Mis-classified digits
We can pick out a large sample of images that are 3’s and see if these are particularly difficult to detect.
iset <- sample(which(train[,1] == 3),5*7)
par(mar=c(0,0,0,0))
par(mfrow=c(5,7))
for (j in iset) {
y <- matrix(as.matrix(train[j,-1]),16,16,byrow=TRUE)
y <- 1 - (y + 1)*0.5
plot(0,0,xlab="",ylab="",axes=FALSE)
rasterImage(y,-1,-1,1,1)
box()
text(-0.8,-0.7, train[j,1], cex=3, col="red")
}
For the most part though, these do not seem difficult for a human to classify.
What if we look at the actual mis-classified points.
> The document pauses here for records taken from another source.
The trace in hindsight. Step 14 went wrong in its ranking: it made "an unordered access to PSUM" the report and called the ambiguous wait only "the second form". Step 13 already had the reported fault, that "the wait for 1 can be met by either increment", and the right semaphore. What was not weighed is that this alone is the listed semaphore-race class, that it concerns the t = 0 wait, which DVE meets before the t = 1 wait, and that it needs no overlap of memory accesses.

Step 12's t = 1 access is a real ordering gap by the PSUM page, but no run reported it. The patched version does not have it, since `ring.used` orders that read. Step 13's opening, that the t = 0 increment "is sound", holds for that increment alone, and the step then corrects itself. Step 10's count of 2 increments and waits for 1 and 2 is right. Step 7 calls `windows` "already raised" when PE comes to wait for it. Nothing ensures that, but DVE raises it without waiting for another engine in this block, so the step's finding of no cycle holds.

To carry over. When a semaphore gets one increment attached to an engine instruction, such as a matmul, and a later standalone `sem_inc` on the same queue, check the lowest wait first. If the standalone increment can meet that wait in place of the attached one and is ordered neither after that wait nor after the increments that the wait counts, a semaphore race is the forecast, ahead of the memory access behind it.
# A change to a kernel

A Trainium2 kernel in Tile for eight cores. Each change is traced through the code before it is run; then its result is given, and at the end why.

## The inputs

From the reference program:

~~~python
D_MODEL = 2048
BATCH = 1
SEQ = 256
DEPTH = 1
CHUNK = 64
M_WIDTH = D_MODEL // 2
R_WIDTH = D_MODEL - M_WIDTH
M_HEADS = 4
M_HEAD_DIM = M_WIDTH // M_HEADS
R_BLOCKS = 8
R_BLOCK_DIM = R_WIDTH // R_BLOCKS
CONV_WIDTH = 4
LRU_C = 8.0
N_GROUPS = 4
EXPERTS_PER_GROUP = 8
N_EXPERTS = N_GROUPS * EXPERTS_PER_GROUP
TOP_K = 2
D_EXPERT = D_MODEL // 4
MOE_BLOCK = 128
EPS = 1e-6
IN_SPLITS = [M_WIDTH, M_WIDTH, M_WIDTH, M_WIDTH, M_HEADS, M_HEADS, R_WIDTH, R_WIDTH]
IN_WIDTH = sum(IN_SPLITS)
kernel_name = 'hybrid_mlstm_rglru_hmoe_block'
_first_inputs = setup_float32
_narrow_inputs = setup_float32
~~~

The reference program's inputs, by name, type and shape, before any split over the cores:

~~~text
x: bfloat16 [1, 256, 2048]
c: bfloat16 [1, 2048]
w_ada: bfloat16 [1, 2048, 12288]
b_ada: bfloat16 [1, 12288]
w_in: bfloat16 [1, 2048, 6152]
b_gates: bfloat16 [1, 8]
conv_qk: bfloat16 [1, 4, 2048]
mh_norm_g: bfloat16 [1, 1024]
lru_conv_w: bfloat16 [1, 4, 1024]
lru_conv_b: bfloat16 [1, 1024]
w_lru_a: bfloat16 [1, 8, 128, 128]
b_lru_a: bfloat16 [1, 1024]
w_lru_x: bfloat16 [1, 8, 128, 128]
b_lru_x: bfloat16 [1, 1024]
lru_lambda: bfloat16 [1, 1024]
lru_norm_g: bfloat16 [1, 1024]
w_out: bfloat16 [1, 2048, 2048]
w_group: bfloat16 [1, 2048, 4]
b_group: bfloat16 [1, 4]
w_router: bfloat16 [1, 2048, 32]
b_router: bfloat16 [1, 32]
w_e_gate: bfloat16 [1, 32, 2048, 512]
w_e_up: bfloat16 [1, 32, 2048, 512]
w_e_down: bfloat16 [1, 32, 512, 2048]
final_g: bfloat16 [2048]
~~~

Here are the ones from the support vector machine:
iset <- sample(which(predSvm != ytest),7*7)
par(mar=c(0,0,0,0))
par(mfrow=c(7,7))
for (j in iset) {
y <- matrix(as.matrix(test[j,-1]),16,16,byrow=TRUE)
y <- 1 - (y + 1)*0.5
plot(0,0,xlab="",ylab="",axes=FALSE)
rasterImage(y,-1,-1,1,1)
box()
text(-0.8,-0.7, test[j,1], cex=3, col="red")
text(0.8,-0.7, predSvm[j], cex=3, col="blue")
}
And the ridge regression:
iset <- sample(which(predLm != ytest),7*7)
par(mar=c(0,0,0,0))
par(mfrow=c(7,7))
for (j in iset) {
y <- matrix(as.matrix(test[j,-1]),16,16,byrow=TRUE)
y <- 1 - (y + 1)*0.5
plot(0,0,xlab="",ylab="",axes=FALSE)
rasterImage(y,-1,-1,1,1)
box()
text(-0.8,-0.7, test[j,1], cex=3, col="red")
text(0.8,-0.7, predLm[j], cex=3, col="blue")
}
Can you rationalize what is going on between what makes an error for the two models?